CIO Review >> Magazine >> May - 2013 issue

MapR Technologies: Extending the Promise of Hadoop

By

Tuesday, May 7, 2013

John Schroeder With data growth exploding and new unstructured sources of data expanding, a new approach is required to handle the volume, variety and velocity of this growing data. Apache Hadoop, which was inspired by Google's MapReduce and Google File System (GFS) papers, exploits commodity servers and increasingly less expensive compute, network and storage. Hadoop is a software framework that enables applications to work with thousands of nodes and petabytes of data. An important measure for technology growth is job creation. Hadoop job growth dwarfs other Big Data technologies and is in the top 10 overall according to Indeed.com.

Founded in 2009, MapR delivers on the promise of Hadoop with a proven, enterprise-grade platform that supports a broad set of mission-critical and real-time production uses. Our innovations transform Hadoop into a reliable compute and dependable data store, with world-record performance. Now, through the efforts of the community and through the efforts of MapR, mission-critical use cases can be supported on MapR with full data availability and protection.

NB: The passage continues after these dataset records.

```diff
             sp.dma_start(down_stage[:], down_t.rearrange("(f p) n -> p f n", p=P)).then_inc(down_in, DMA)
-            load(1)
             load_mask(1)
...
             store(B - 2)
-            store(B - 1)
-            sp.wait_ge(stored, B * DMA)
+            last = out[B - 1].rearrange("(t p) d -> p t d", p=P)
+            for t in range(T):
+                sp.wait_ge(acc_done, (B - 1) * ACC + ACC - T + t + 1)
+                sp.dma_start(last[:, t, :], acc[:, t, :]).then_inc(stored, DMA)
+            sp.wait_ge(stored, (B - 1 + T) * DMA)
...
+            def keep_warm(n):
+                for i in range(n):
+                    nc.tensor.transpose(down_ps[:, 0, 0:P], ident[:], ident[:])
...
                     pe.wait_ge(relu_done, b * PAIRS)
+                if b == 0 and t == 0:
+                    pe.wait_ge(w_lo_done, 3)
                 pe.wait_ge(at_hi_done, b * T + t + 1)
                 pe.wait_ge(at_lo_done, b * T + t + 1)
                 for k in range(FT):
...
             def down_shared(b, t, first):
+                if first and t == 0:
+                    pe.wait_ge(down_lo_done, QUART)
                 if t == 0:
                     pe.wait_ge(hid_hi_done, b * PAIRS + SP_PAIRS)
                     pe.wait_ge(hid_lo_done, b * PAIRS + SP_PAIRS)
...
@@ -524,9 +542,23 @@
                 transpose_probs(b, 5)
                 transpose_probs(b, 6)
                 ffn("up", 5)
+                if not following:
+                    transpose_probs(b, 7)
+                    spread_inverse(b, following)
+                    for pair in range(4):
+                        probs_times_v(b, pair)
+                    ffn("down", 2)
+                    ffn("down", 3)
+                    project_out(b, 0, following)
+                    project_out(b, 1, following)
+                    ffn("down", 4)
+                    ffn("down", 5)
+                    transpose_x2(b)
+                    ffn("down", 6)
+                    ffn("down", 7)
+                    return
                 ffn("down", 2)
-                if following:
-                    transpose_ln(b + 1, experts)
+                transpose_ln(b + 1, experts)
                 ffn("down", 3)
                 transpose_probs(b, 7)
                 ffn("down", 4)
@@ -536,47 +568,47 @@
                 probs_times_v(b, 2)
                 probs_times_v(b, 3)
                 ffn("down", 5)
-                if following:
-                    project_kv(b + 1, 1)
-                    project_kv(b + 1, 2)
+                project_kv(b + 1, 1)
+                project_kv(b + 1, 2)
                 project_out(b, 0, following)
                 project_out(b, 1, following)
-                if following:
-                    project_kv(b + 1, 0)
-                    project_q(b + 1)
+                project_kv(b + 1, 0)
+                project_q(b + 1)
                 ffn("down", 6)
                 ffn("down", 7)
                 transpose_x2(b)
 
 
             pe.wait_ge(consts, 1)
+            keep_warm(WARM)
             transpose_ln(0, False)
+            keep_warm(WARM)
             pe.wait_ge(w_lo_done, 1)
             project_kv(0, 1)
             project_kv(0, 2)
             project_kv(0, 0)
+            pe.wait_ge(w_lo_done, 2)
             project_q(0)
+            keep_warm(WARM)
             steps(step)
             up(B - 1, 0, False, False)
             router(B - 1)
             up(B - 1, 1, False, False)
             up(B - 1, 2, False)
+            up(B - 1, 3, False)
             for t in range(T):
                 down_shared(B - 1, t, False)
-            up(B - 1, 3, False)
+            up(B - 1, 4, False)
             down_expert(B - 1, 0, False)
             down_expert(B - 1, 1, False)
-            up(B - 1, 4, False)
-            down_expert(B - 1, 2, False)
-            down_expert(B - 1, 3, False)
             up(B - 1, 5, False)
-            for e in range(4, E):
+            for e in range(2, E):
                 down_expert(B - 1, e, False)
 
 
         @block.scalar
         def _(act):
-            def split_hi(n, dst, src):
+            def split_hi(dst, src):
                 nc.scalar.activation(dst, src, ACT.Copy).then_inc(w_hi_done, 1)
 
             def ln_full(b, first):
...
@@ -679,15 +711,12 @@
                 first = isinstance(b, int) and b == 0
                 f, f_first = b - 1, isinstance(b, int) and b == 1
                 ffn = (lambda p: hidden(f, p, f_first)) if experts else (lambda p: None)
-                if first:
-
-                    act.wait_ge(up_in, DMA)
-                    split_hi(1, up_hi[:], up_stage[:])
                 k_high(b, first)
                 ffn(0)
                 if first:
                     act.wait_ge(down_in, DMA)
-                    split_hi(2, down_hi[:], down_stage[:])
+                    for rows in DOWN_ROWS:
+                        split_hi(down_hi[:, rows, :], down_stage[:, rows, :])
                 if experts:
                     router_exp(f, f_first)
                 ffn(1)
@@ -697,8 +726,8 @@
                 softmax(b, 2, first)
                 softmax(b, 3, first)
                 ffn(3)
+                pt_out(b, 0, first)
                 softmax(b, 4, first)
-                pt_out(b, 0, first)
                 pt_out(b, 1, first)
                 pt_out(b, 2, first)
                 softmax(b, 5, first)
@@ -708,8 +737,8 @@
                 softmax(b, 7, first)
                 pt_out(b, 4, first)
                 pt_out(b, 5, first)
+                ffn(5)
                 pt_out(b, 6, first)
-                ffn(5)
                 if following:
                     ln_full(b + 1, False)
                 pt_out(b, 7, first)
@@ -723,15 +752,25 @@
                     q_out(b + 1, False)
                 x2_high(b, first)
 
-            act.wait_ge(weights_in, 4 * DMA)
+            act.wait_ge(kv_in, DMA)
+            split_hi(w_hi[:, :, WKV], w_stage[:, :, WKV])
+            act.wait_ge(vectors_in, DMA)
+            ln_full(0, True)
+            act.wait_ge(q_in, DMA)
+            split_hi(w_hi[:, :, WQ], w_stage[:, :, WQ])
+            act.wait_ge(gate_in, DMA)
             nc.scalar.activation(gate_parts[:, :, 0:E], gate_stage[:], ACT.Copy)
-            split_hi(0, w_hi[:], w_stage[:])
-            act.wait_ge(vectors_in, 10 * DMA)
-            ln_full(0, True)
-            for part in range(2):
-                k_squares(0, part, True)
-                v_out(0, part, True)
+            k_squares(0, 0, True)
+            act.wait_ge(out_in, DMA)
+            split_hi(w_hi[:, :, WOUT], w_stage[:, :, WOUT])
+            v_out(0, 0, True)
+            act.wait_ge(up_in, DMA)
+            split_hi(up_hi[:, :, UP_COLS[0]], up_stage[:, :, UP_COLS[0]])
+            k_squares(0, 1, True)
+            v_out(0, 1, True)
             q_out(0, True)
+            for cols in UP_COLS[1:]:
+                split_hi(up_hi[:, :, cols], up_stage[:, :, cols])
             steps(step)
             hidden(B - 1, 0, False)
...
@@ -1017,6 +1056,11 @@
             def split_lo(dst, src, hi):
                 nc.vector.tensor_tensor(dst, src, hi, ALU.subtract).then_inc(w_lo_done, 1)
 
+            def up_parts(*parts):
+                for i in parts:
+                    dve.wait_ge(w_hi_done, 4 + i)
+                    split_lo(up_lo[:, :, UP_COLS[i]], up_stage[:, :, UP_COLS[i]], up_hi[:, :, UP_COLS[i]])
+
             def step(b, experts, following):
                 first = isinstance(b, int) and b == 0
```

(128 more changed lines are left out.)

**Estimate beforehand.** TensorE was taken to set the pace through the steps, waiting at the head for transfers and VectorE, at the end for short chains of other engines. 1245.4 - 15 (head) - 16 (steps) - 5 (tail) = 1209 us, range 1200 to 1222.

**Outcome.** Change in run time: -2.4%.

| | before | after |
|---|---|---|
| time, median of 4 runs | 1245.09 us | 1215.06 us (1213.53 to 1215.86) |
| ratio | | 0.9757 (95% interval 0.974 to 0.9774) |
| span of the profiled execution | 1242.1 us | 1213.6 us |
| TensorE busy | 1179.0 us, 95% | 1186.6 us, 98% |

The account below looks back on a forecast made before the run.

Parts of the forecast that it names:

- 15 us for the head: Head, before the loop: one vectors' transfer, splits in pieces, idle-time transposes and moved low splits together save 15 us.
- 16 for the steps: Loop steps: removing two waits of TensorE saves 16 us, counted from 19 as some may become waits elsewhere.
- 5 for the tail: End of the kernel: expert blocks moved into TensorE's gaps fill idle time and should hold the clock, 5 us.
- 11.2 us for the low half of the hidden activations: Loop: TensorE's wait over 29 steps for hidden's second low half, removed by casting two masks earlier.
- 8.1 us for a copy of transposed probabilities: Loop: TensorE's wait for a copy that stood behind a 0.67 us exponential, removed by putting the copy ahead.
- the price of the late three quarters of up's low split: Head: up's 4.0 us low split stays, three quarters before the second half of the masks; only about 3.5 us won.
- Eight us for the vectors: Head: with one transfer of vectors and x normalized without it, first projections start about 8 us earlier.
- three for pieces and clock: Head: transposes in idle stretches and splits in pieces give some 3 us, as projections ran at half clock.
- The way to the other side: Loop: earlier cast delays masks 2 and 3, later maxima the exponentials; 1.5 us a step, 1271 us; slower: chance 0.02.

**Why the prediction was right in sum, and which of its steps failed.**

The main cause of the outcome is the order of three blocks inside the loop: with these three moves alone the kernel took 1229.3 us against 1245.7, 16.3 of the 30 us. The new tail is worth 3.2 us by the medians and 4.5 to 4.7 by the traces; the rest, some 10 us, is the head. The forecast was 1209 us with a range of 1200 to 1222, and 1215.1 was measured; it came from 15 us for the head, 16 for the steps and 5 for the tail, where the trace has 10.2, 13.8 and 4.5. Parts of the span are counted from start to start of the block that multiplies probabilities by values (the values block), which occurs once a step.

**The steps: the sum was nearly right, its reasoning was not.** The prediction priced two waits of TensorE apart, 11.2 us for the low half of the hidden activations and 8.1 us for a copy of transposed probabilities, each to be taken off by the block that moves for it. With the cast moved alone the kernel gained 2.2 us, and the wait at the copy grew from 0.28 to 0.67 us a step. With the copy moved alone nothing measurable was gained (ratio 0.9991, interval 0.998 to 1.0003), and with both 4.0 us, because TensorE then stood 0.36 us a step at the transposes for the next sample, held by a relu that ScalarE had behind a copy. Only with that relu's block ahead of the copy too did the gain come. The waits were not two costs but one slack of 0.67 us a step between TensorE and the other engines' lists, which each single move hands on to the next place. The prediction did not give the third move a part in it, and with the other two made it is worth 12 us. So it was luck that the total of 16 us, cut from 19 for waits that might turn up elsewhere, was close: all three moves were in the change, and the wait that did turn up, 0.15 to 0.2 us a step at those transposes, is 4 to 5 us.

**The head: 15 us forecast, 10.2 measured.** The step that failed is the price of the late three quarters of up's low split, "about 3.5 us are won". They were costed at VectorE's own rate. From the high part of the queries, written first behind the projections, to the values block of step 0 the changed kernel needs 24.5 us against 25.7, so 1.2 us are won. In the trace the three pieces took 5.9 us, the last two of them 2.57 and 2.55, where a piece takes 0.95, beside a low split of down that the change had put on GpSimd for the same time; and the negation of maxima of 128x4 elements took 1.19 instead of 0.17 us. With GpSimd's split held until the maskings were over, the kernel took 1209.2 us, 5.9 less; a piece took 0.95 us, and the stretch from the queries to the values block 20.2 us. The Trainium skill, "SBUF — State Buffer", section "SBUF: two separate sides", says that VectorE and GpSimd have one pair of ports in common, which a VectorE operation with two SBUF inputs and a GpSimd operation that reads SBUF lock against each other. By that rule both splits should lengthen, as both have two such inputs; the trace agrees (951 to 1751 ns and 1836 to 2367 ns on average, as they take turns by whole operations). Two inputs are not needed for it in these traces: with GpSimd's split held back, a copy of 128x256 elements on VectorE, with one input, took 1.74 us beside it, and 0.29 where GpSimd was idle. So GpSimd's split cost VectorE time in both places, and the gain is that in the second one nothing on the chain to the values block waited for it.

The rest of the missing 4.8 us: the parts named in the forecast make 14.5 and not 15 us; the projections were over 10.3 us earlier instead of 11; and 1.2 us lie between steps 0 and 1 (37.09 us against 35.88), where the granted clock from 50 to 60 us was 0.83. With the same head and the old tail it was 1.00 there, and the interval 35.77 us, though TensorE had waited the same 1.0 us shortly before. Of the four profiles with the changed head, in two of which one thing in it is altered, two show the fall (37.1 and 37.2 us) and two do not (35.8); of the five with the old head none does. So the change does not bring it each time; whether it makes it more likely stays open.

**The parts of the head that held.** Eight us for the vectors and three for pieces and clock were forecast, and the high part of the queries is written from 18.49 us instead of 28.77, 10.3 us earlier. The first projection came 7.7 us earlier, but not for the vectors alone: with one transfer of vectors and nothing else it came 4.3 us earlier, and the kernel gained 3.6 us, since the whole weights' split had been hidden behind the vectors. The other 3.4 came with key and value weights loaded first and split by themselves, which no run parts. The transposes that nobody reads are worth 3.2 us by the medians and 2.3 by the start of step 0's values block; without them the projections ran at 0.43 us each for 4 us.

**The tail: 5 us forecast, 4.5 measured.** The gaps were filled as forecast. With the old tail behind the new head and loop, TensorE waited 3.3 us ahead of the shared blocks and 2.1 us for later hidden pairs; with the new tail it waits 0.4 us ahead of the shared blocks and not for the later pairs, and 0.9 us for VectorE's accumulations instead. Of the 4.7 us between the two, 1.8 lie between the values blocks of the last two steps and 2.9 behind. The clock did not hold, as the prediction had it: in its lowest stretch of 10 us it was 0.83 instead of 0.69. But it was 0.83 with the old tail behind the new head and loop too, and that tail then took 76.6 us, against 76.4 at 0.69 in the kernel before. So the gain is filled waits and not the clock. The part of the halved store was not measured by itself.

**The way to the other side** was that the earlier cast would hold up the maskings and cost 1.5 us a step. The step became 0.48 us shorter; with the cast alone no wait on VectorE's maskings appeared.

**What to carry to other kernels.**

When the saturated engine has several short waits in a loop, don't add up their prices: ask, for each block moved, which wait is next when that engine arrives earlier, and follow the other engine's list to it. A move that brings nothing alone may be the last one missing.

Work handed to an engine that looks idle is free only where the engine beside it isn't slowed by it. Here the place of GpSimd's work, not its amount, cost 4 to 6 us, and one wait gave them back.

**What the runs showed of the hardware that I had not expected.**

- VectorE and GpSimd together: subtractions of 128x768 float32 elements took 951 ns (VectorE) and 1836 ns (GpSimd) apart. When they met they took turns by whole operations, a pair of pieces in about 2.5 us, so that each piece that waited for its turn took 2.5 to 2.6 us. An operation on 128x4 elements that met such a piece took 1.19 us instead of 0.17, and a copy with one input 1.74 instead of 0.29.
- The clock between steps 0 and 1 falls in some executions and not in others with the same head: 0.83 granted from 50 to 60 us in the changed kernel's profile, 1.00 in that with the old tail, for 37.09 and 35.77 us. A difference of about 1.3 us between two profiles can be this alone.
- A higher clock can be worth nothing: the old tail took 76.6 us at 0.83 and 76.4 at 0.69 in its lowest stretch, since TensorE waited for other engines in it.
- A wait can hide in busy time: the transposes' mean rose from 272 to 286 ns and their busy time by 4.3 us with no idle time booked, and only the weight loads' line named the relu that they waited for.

One of the reasons Hadoop is rapidly gaining in popularity, is that we have transformed it from being limited to batch, to support real-time analysis. MapR has also expanded the supported programming and data access interfaces. MapR added a POSIX compliant storage layer, along with the ability to access Hadoop using file-based interfaces. We also added JBDC and OBDC drivers, so you can access data in Hadoop from standard database tools. Deployments for Hadoop, continue to grow across financial services, retail, media, healthcare, manufacturing, telecommunications, Web 2.0 companies and government organizations.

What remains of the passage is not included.